Copy out again, unchanged, the listing below from the line that has "- a mean pace" through the line that has "The forecast of".

**** TASK DATA

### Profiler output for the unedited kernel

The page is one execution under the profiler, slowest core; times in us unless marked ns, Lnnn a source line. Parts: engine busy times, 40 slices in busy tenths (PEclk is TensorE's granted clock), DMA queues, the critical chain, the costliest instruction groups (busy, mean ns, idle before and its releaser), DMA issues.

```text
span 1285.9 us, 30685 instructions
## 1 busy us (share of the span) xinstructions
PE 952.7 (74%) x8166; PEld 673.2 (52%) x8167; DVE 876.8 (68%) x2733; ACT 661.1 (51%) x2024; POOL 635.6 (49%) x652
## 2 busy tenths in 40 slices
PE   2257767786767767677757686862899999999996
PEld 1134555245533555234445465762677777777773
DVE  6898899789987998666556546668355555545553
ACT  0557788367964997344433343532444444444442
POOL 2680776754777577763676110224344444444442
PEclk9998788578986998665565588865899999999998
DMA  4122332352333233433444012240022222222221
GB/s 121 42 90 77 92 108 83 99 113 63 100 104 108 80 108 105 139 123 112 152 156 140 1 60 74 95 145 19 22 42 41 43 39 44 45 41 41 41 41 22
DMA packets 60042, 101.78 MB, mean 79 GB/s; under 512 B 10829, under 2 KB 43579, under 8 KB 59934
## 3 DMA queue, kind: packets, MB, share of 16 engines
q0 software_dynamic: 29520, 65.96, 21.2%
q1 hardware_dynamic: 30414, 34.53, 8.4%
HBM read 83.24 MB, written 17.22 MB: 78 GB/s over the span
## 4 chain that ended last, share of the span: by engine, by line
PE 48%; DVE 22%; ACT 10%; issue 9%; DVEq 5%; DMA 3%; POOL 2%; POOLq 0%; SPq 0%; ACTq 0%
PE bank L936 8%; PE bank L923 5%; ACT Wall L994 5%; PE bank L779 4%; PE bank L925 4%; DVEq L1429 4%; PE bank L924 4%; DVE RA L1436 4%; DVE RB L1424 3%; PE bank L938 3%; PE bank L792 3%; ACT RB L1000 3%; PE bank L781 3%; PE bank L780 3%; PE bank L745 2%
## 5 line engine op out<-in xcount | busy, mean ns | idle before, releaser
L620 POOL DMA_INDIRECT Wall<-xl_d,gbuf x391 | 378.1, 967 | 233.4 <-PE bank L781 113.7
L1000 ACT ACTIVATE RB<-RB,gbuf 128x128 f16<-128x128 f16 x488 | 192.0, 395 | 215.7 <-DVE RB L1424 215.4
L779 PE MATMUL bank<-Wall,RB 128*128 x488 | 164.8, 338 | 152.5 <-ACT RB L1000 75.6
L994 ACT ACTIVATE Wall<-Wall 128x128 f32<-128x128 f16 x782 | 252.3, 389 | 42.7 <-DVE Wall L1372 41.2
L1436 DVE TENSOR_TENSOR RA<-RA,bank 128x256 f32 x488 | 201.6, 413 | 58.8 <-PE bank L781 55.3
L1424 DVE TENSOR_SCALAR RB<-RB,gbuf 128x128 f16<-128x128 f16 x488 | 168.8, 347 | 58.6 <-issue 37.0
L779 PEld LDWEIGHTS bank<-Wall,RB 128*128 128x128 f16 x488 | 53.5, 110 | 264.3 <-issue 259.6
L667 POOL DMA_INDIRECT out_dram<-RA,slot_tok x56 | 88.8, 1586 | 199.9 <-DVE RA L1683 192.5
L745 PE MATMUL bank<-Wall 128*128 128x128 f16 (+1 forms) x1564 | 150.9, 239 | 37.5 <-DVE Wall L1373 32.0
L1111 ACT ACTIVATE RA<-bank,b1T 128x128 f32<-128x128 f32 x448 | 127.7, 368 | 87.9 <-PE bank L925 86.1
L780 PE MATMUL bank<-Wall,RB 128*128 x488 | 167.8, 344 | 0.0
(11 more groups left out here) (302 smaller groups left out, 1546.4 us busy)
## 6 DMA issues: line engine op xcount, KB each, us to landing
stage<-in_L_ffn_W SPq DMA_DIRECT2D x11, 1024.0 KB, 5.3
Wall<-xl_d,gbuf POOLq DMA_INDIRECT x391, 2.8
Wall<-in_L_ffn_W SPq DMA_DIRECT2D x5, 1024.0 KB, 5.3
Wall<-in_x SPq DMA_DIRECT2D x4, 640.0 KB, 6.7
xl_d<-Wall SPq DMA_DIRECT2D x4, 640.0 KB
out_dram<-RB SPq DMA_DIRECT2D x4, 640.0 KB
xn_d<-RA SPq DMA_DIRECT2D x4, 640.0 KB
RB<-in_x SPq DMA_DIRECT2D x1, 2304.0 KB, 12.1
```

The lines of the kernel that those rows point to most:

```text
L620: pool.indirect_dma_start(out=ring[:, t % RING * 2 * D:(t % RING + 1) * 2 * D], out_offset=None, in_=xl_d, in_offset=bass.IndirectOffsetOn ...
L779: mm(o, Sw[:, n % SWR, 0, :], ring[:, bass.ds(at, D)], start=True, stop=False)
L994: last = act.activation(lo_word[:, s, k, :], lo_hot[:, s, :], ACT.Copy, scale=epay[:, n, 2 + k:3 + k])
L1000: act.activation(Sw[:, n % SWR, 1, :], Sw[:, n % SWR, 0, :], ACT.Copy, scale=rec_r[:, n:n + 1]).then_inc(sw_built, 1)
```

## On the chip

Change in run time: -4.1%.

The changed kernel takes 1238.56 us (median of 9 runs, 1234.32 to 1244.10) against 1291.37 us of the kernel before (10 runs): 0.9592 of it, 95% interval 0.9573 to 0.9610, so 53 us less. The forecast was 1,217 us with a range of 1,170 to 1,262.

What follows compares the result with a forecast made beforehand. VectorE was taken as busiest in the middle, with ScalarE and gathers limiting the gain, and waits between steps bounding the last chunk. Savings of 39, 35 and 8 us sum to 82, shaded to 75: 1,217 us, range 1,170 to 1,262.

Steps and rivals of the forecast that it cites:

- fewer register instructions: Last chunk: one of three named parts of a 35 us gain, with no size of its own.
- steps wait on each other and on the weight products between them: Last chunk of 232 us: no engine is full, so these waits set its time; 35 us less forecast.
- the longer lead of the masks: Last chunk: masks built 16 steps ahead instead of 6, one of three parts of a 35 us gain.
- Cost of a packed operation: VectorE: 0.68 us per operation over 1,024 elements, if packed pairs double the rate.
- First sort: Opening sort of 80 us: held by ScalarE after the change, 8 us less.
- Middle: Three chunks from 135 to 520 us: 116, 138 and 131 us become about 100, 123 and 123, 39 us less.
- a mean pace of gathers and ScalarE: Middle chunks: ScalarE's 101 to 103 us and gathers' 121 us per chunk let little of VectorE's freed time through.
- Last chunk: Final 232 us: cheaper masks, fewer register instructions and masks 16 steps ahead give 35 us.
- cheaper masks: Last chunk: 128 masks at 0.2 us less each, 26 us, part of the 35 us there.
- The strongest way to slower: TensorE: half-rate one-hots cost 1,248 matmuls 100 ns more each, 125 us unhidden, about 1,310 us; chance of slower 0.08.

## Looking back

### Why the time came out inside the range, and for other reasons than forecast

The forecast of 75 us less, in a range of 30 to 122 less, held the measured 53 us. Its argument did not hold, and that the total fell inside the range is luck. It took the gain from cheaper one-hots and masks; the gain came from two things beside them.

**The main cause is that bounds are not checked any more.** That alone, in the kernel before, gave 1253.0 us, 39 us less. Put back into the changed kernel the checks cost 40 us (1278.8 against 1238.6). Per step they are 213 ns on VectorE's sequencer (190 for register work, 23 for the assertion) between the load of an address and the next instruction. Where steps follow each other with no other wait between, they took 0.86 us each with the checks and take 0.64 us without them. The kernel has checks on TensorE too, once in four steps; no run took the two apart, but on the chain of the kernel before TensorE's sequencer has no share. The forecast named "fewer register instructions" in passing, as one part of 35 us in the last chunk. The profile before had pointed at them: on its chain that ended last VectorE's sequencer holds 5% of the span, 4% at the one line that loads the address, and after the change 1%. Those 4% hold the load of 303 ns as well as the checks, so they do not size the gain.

********

SOLUTION:
- a mean pace of gathers and ScalarE: Middle chunks: ScalarE's 101 to 103 us and gathers' 121 us per chunk let little of VectorE's freed time through.
- Last chunk: Final 232 us: cheaper masks, fewer register instructions and masks 16 steps ahead give 35 us.
- cheaper masks: Last chunk: 128 masks at 0.2 us less each, 26 us, part of the 35 us there.
- The strongest way to slower: TensorE: half-rate one-hots cost 1,248 matmuls 100 ns more each, 125 us unhidden, about 1,310 us; chance of slower 0.08.

## Looking back

### Why the time came out inside the range, and for other reasons than forecast

The forecast of 75 us less, in a range of 30 to 122 less, held the measured 53 us. Its argument did not hold, and that the total fell inside the range is luck. It took the gain from cheaper one-hots and masks; the gain came from two things beside them.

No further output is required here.